In line with the results of this study, Vahedian Azimi et al.’s study showed that the most important pleasant experiences recounted by patients during hospitalization in the ICU include relief from physical discomfort (e.g., the ability to communicate, sleeping comfortably, moving around in bed, receiving pain relief interventions, reduced airway secretions, and breathing) and experiences related to emotional relief (e.g., feeling safe due to the attention and presence of nurses and hearing the voice of family members) (13). In addition, Gomes and Carvalho demonstrated that the most important positive facts perceived by patients during hospitalization in the ICU are largely related to the interpersonal relationships established between the patient, the treatment team, and the family. The studied patients stated that when the treatment team took care of them with love and dedication, better feelings grew in them, and their sufferings were reduced to a minimum (12).

In Albanesi et al.’s study, patients hospitalized in the ICU of cardiac surgery likened trust in nurses to an anchor that turned fear and worry into a sense of comfort for them (22). Gaete Ortega et al. reported that the nurses’ relationship with and attention to the patients and meeting with a family member made the patients feel more comfortable during hospitalization in the ICU. Meeting with the family allows the patients to have the determination and motivation to continue living (14). Furthermore, in Tolotti et al.’s study, patients stated that family visits during ICU hospitalization and the better understanding of their needs by staff are the main factors that made patients feel comfortable (23).

In addition, Samuelson showed that 81% of their patients remembered the experiences of hospitalization in the ICU, with 71% and 59% of them recounting unpleasant and pleasant memories, respectively. The results of the aforementioned study, in line with the present study’s results, showed that based on the analysis of patients’ experiences, unpleasant and pleasant memories are opposite to each other and that pleasant experiences can moderate unpleasant ones. The categories extracted in Samuelson ’s study include physical suffering and relief of physical suffering, emotional distress and emotional well-being, perceptual distress and perceptual well-being, environmental distress and environmental comfort, and appropriate care and stressful care services (15).

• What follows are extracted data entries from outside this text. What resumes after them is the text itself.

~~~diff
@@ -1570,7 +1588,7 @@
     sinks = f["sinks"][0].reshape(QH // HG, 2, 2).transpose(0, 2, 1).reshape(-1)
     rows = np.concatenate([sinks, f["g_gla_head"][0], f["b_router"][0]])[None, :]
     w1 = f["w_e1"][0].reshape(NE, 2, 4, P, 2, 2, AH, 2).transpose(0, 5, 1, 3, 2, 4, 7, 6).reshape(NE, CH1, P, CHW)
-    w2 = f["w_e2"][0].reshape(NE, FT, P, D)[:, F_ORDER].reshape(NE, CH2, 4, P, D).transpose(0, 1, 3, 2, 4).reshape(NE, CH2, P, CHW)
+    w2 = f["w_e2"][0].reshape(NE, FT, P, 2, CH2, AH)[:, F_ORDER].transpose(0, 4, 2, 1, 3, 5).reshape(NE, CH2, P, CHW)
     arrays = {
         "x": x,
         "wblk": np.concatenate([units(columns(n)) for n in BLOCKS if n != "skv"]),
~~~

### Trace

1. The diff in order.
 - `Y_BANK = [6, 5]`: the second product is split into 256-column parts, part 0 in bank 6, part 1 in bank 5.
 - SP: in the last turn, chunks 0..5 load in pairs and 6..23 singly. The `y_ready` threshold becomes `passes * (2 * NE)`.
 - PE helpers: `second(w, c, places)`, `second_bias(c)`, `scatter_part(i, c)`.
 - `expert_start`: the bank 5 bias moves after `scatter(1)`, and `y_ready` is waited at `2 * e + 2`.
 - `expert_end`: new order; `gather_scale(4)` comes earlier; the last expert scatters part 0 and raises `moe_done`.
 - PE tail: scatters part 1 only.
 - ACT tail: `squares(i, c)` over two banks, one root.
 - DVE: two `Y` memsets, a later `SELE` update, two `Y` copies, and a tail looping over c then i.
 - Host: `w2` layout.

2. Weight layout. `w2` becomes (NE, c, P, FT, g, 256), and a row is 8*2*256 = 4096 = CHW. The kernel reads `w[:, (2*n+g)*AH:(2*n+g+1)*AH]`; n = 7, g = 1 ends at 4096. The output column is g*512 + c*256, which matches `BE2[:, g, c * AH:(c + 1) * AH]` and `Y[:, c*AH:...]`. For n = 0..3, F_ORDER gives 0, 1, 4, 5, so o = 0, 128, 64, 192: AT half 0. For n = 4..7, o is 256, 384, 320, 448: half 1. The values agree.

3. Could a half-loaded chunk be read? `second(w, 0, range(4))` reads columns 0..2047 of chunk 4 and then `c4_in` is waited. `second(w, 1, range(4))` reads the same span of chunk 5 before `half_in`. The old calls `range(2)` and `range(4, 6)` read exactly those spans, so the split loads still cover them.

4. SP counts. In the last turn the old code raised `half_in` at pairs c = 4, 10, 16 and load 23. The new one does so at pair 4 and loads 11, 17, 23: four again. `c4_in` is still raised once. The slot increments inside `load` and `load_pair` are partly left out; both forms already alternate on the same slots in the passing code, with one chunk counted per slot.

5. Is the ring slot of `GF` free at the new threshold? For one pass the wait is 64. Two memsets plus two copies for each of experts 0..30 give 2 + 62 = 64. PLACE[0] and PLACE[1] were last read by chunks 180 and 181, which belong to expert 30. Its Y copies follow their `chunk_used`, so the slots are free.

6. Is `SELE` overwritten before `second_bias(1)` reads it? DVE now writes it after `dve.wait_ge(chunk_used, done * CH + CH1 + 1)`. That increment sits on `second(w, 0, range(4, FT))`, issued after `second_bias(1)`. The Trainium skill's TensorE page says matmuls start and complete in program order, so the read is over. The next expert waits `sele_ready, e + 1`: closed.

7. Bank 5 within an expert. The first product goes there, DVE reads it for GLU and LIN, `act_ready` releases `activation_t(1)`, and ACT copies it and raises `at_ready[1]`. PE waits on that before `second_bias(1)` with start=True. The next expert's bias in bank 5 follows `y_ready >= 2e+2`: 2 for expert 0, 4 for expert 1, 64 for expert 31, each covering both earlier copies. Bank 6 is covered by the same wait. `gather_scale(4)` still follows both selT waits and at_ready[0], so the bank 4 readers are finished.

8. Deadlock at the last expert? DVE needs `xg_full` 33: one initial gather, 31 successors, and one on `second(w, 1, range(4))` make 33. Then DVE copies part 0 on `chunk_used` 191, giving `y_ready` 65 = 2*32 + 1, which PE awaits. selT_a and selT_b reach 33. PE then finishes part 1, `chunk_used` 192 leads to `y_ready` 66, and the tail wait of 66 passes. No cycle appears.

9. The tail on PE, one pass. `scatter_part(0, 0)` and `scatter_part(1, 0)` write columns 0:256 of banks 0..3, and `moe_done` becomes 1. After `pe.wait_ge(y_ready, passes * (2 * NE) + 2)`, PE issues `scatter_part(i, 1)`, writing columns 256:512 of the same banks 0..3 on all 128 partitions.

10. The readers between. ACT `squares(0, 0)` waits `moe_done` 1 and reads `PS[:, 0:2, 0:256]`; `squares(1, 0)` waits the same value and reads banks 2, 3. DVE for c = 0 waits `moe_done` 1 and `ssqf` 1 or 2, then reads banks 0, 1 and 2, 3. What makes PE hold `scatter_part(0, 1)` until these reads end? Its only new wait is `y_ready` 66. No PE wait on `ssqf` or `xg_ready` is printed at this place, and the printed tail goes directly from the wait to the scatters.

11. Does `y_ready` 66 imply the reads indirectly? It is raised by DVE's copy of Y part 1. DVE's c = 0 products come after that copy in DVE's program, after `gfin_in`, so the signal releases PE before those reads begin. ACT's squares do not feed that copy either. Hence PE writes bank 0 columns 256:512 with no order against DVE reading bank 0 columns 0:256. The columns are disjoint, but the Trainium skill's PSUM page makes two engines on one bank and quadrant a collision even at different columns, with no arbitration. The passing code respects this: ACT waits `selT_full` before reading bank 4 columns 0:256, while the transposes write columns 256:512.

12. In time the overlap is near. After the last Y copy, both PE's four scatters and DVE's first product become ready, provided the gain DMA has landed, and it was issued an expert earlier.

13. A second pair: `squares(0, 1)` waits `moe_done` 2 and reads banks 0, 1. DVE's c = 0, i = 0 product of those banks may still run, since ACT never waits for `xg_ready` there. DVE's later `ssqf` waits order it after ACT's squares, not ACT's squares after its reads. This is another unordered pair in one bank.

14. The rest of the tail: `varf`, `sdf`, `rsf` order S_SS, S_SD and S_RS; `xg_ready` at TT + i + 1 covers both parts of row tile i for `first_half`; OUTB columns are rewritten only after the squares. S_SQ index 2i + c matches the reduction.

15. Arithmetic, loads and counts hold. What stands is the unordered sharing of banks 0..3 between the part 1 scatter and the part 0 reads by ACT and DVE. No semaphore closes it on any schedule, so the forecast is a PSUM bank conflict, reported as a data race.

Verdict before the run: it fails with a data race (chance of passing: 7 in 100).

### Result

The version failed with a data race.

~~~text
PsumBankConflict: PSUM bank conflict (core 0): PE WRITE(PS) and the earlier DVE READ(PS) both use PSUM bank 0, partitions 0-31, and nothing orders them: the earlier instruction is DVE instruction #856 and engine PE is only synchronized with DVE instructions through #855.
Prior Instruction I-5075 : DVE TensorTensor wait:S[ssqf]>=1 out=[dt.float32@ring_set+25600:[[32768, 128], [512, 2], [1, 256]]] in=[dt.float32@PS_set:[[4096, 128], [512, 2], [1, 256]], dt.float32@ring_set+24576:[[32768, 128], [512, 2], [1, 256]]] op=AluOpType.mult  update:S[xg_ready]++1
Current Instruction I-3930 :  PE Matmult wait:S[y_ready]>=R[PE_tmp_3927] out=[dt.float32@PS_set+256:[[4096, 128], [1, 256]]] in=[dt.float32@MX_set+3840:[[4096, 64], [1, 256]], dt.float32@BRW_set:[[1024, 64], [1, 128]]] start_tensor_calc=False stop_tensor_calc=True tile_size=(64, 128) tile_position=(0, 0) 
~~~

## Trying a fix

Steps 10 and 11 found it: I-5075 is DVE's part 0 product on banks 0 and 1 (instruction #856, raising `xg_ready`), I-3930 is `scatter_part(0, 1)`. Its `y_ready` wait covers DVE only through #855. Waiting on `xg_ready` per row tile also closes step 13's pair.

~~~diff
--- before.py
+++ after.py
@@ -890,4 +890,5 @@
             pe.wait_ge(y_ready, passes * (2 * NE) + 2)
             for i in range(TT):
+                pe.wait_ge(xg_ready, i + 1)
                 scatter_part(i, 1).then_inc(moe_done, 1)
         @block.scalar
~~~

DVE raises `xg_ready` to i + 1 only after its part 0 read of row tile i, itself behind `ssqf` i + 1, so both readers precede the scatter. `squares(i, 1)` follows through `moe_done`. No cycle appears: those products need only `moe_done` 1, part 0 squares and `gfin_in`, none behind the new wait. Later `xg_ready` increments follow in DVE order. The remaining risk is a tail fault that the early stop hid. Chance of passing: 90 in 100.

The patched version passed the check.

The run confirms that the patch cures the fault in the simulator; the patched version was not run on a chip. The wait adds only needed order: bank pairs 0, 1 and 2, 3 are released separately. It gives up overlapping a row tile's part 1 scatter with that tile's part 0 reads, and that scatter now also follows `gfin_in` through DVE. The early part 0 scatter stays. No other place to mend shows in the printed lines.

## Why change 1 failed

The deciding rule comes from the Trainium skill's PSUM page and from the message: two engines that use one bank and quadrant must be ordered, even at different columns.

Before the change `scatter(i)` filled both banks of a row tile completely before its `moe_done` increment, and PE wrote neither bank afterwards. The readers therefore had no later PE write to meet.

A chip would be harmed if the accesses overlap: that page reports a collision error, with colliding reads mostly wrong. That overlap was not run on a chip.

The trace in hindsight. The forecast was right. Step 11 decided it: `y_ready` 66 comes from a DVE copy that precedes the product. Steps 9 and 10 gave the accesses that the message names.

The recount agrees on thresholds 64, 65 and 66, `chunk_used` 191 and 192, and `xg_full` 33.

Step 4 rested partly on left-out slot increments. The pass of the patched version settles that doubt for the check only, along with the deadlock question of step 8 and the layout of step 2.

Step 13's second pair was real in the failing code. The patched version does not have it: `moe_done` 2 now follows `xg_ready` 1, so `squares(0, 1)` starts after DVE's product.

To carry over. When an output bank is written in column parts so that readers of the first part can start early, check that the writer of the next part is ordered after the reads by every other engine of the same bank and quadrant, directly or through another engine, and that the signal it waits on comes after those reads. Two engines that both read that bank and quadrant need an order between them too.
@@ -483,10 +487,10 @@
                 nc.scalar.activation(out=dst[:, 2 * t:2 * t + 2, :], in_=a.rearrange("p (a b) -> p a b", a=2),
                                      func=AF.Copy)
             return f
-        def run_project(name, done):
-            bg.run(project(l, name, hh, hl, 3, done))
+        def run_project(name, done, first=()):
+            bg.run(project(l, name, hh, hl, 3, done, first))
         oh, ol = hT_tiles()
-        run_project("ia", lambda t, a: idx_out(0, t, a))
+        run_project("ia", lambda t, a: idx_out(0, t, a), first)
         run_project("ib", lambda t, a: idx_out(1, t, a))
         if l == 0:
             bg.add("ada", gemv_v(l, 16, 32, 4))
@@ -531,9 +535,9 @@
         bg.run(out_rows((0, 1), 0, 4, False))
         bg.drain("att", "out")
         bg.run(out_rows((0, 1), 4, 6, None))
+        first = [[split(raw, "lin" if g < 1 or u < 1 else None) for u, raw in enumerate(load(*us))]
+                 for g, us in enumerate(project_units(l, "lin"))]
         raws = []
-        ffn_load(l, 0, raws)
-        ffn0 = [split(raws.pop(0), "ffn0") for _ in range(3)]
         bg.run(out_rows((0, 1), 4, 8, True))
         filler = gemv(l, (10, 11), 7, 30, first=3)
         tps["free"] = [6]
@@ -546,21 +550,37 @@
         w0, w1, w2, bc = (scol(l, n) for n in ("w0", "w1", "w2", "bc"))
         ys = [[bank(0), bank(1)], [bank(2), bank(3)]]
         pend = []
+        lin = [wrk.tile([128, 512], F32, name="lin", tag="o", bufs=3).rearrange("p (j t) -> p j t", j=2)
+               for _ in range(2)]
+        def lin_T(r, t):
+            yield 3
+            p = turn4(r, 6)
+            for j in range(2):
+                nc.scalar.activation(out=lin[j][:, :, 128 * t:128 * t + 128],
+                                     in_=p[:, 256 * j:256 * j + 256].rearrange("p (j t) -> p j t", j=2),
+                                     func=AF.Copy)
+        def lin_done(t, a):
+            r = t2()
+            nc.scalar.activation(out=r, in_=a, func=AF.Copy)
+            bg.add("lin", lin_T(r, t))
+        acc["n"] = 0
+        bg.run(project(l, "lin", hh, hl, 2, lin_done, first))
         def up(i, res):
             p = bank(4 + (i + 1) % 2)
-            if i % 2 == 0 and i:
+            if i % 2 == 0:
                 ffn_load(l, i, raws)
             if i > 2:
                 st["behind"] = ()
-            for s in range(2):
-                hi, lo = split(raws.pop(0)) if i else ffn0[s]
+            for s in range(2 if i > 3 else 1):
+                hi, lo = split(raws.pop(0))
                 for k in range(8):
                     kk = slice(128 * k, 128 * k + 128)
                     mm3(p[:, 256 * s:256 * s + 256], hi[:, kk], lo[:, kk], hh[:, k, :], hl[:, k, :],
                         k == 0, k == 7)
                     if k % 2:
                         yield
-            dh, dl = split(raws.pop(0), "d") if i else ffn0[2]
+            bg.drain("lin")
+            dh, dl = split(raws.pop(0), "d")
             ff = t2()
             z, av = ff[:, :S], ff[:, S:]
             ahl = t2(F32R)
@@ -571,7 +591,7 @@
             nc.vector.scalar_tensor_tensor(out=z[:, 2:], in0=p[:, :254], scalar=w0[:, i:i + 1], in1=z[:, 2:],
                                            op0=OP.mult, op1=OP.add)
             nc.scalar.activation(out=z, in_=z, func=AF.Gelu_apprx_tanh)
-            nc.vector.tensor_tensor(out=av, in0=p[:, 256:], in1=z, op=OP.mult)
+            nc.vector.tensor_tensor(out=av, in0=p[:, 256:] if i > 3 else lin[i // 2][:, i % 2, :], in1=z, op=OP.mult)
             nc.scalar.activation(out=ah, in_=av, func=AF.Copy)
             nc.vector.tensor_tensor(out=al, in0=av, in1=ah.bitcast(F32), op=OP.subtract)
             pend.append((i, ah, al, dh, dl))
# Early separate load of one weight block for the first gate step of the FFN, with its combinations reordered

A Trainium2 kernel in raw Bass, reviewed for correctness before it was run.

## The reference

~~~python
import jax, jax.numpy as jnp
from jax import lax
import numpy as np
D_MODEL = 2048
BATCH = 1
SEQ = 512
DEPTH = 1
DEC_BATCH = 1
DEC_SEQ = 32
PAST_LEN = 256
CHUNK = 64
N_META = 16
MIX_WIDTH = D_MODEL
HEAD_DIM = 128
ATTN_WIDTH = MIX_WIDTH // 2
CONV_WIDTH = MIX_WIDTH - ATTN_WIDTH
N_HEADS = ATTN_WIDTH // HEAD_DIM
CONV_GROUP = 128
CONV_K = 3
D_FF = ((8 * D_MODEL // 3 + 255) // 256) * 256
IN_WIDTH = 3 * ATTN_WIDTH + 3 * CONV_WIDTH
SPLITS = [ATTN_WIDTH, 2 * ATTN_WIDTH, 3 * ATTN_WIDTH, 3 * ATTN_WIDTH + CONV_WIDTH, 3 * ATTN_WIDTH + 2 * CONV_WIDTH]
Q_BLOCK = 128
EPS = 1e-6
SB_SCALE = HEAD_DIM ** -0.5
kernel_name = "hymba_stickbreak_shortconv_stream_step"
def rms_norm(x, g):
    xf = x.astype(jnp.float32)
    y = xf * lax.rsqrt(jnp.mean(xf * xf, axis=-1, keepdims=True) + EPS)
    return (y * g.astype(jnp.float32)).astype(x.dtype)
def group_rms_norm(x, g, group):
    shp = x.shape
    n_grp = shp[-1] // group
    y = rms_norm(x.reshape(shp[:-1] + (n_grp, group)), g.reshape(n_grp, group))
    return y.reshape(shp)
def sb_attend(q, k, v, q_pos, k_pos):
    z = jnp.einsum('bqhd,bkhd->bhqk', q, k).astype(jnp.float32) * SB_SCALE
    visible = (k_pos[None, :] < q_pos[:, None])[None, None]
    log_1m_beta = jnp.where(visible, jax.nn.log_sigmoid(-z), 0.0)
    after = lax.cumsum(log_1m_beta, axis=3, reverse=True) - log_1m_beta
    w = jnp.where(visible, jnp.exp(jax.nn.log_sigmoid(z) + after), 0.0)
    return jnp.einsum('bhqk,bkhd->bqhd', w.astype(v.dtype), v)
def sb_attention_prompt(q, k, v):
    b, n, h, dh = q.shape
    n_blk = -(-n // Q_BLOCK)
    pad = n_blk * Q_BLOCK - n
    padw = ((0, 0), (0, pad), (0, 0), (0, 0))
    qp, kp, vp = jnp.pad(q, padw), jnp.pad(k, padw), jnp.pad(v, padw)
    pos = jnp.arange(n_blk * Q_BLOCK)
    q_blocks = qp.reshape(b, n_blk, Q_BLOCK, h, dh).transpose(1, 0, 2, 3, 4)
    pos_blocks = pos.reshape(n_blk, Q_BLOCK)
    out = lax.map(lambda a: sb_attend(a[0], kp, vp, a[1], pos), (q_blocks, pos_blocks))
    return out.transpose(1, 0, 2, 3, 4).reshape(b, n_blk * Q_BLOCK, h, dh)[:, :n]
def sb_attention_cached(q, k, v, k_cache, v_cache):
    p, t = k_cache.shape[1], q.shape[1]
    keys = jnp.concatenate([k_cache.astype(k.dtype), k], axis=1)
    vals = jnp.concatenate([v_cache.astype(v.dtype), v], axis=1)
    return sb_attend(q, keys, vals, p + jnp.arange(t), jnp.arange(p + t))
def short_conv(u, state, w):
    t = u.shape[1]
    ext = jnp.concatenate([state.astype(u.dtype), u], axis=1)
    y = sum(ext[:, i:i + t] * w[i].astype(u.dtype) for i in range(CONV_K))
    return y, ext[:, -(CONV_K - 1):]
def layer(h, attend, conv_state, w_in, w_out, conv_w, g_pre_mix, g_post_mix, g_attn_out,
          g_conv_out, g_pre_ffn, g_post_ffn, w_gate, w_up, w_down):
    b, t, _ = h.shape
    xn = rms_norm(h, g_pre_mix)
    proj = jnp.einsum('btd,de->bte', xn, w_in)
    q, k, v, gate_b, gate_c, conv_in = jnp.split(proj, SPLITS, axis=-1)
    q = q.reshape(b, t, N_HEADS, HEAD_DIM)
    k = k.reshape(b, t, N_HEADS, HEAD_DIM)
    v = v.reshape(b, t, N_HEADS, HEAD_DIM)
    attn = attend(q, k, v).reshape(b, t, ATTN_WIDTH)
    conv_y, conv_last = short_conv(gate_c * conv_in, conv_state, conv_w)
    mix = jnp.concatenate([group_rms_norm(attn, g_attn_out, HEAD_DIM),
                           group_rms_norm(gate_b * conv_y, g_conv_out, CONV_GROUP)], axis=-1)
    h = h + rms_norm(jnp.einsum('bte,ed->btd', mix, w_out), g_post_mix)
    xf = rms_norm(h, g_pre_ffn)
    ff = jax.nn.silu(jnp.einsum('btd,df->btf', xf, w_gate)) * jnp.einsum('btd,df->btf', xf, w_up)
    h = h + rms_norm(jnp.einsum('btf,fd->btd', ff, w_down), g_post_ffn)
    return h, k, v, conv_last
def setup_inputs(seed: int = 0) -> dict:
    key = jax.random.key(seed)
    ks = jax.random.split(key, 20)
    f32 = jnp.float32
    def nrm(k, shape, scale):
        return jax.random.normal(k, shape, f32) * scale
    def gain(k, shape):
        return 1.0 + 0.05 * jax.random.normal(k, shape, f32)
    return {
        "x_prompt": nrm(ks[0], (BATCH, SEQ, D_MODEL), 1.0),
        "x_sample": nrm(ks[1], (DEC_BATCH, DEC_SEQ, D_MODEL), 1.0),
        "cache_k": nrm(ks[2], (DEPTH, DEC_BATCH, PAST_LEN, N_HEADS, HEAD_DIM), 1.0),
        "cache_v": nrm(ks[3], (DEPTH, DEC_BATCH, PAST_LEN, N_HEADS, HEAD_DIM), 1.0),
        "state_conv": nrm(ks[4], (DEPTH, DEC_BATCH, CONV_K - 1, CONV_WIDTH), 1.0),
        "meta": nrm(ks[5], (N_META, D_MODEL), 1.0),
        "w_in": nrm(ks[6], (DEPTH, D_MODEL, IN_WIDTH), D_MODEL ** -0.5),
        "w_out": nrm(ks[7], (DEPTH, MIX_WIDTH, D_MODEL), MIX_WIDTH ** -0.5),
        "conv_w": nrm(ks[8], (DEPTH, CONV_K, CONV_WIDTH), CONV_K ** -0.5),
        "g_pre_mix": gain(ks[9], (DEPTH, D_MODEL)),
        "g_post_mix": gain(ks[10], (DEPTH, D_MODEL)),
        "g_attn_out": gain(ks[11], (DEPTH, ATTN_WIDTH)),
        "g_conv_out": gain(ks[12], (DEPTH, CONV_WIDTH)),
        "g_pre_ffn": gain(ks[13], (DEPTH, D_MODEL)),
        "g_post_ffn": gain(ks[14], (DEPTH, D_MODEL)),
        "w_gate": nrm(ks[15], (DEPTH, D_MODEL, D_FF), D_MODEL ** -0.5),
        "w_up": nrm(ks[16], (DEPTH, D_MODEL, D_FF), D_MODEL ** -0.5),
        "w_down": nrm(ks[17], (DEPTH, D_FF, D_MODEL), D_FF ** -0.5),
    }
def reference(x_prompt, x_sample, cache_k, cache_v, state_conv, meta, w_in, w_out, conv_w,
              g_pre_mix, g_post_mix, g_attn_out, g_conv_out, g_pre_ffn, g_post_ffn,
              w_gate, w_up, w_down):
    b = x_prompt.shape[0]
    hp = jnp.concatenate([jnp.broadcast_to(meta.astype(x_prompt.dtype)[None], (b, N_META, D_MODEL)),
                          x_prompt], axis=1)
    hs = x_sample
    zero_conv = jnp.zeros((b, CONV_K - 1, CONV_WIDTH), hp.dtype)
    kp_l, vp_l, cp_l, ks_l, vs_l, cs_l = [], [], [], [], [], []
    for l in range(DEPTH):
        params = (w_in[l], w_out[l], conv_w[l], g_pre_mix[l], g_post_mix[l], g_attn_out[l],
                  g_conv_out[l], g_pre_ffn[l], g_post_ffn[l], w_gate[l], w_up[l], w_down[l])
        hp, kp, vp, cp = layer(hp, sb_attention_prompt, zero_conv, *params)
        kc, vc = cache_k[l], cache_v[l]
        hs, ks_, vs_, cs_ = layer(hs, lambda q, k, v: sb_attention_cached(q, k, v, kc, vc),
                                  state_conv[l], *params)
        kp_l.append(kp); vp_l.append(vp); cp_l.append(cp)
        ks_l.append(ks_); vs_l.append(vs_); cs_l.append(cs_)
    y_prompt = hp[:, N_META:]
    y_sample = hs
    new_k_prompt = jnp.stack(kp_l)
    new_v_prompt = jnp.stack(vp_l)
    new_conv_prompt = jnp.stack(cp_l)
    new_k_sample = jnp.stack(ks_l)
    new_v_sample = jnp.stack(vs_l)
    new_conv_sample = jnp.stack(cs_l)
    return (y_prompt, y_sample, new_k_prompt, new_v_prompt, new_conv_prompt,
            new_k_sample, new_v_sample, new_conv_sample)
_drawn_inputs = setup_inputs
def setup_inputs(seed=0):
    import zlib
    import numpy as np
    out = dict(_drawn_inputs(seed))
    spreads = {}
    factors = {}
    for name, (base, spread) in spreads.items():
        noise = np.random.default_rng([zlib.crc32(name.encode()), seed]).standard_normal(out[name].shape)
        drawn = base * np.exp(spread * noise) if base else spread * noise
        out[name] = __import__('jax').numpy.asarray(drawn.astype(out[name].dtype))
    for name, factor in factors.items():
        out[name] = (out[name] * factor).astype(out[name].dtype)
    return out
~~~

To sum up, based on the results of the present study and similar studies, it can be argued that a number of factors have a very critical and decisive role in softening the impact of unpleasant memories of hospitalization in the ICU to some extent. These factors include providing care and treatment services to reduce the stress and anxiety of brain injury patients hospitalized in the ICU, performing timely and accurate interventions to reduce pain and physical discomfort, paying attention to their emotional and spiritual needs, and providing a context for family-oriented care and meeting with family members. The results of the present study showed that meeting with the family and receiving sensory stimulation from them could play a much more prominent role in this regard.

5.1. Conclusions

Due to going through enormous physical and mental suffering, the experiences of brain injury patients hospitalized in the ICU are excessively difficult and fundamentally unpleasant. Although a hefty portion of these sufferings are related to the critical conditions with which the patients struggle, the ICU care and treatment team can palliate these unpleasant experiences to some extent by paying more attention to and addressing the physical and mental needs of the patients. Therefore, the results of the present study can serve as a clinical manual to provide humane and holistic care tailored to the needs and preferences of brain injury patients hospitalized in the ICU. In the end, it is suggested that future studies use the results obtained in this study to design interventions according to the preferences, needs, and problems of patients hospitalized in the ICU.